IA‐MPs modulate inflammatory macrophage signaling. Comparative BMDM expression of pro‐inflammatory macrophage markers. A) Relative transcript expression (2^−∆∆CT) of IL‐6, IL‐1β, Ccl5, IL‐12p40, Nos2, Hif‐1α, Gclm, Nqo1, Hmox1, Gsr, and Taldo. B,C) Expression of inflammatory B) IL‐6 (6, 12, and 24 h) and C) TNF‐α protein expression. Expression is normalized to LPS media. Data are expressed as mean ± SD, n = 3 (q‐PCR media condition), n = 5 (ELISA 4OI treatment condition), or 6 (all other experimental treatments). Statistical significance is indicated by * p < 0.05 ** p < 0.01, *** p < 0.001, **** p < 0.0001.

Figure 4

IA‐MPs modulate inflammatory macrophage signaling in an uptake‐specific manner. A–C) Expression of pro‐inflammatory markers by IA‐MP‐treated BMDMs is altered by IA‐MP uptake. A) IA‐MP‐treated BMDMs were gated according to PE (Rhodamine 6G) and SSC to generate low‐ and high‐uptake groups for analysis. B) Representative histograms of IL‐6, IL‐12p40, and MHC‐II expression in IA‐MP low‐ and high‐uptake subpopulations. C) Quantitative expression of IL‐6, IL‐12p40, and MHC‐II in macrophage‐based treatment with IA (5 mmol L⁻¹), 4OI (0.125 mmol L⁻¹), or IA‐MPs (low and high relative uptake). Data are expressed as mean ± SD, n = 6. Statistical significance is indicated by * p < 0.05 ** p < 0.01, *** p < 0.001, **** p < 0.0001.

Figure 5

IA‐MPs alter macrophage metabolic function.

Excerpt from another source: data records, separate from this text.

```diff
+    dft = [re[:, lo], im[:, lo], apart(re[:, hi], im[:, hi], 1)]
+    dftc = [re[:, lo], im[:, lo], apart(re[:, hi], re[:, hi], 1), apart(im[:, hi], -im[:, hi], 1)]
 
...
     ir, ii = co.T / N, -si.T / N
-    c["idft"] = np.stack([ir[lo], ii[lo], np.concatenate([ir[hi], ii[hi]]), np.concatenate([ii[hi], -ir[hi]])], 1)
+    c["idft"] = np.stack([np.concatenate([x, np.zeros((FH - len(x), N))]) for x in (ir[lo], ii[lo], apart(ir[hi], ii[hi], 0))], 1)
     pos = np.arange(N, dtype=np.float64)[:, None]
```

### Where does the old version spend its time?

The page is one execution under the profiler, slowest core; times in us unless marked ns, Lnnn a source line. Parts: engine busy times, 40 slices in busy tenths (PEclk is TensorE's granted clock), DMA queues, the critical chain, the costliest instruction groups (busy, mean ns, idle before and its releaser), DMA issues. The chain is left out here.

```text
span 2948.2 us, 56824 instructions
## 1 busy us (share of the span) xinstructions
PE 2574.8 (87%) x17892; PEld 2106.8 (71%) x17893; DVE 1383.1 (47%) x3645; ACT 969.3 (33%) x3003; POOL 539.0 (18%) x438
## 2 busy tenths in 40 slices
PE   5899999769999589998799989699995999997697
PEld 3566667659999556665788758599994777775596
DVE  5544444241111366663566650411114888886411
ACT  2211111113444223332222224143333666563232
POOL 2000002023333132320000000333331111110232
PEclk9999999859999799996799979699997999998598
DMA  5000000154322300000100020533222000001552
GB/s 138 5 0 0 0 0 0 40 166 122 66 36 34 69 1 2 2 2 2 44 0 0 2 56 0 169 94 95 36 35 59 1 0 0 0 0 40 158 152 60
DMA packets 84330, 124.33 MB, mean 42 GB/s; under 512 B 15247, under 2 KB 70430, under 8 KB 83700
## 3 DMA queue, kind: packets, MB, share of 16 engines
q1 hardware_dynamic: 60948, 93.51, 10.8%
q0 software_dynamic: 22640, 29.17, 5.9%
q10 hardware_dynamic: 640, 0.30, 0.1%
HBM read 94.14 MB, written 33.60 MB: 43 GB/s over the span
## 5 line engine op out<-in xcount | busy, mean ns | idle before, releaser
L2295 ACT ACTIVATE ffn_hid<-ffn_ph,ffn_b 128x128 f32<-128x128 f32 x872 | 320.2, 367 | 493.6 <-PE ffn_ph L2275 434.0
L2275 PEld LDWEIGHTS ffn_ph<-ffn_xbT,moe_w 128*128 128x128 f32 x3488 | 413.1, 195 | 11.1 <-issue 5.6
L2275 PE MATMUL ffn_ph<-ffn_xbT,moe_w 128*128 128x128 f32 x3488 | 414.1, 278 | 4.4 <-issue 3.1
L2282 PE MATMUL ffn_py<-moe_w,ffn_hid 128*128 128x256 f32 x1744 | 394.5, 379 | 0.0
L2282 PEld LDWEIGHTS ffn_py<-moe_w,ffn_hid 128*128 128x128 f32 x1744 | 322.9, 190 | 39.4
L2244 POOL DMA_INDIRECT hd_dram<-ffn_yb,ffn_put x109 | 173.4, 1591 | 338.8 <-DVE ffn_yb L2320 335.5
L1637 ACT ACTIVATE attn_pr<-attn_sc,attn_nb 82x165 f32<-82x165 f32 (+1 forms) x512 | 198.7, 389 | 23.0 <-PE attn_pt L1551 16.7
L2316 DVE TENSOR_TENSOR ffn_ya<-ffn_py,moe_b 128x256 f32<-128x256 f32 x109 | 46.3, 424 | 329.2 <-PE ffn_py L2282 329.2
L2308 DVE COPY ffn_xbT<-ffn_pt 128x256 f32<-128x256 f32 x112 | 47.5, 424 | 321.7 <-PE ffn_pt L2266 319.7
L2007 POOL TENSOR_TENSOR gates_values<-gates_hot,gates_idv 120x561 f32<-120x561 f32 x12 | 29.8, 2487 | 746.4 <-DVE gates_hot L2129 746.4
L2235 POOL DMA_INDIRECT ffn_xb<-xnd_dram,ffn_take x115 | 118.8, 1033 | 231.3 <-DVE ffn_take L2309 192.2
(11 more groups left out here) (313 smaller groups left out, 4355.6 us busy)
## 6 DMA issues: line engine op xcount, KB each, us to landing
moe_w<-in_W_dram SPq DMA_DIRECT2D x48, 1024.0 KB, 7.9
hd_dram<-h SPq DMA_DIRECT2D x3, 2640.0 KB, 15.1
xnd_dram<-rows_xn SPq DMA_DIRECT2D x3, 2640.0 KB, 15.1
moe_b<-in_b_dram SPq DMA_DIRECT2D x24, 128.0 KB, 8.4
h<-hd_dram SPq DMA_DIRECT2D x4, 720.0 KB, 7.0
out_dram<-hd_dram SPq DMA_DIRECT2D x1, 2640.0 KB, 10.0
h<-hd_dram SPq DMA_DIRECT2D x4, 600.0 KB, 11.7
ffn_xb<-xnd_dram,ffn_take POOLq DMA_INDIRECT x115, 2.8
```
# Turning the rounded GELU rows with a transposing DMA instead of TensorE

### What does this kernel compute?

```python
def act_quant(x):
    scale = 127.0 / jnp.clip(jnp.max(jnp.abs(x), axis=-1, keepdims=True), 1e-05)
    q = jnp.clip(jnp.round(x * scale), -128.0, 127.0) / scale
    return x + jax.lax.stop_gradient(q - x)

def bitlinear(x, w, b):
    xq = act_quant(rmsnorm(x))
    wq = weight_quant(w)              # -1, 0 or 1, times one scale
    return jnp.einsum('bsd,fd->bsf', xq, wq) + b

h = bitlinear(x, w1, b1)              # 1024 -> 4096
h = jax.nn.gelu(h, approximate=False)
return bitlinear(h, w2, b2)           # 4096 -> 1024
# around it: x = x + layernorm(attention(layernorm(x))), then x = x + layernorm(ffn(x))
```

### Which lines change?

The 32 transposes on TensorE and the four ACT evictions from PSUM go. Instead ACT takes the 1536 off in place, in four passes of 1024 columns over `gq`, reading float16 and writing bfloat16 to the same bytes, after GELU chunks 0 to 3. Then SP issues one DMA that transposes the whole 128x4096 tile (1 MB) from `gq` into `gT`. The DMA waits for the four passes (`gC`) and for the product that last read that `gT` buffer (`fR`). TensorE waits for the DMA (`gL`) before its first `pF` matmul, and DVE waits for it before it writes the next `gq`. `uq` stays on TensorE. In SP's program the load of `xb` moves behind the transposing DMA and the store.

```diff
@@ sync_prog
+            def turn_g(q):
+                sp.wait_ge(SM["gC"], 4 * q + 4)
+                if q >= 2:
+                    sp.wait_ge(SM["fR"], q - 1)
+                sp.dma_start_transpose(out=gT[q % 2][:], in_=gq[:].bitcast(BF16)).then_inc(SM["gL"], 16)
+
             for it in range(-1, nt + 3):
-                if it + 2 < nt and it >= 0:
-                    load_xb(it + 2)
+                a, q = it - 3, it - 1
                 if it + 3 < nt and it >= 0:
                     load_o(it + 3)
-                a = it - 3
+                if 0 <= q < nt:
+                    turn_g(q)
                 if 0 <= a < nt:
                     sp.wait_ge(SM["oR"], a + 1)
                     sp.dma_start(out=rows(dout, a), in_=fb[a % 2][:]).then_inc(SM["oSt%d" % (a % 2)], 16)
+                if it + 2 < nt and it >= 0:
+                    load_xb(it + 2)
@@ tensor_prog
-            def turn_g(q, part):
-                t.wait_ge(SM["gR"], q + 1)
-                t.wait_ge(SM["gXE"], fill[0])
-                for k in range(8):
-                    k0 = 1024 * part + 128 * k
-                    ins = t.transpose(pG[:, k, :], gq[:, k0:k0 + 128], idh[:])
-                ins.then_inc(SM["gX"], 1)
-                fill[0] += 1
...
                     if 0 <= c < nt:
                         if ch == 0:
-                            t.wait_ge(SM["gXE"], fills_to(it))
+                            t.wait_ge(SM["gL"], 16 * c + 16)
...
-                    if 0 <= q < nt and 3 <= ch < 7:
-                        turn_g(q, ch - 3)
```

A) Graphic overview of flow cytometric SCENITH method used to assess reliance on oxidative or glycolytic metabolism through quantification of protein synthesis (corresponding to the level of puromycin incorporation). B) Modal histogram representation of SCENITH‐quantified puromycin levels differentiated by control (black), harringtonine (grey), oligomycin A (pink), and 2DG (purple) treatment conditions. C) SCENITH‐quantified puromycin mean fluorescence intensity in control, harringtonine, oligomycin, and 2DG conditions of macrophages treated with IA‐MPs with respect to media ± LPS. D–F) Respirometric outputs of human macrophage cultures in control, low‐ or high‐dose IA‐MPs, or bulk IA treatments, including D) oxygen consumption rate, E) non‐mitochondrial oxygen consumption, and F) uncoupled: control ratio. G) Relative transcript expression (2^−∆∆CT) of Glut‐1, HK‐1, SDHA, and PKM‐1. Data are expressed as mean ± SD, n = 3 (media) or 6 (experimental treatments). Statistical significance is indicated as *p < 0.05 ** p < 0.01, *** p < 0.001, **** p < 0.0001.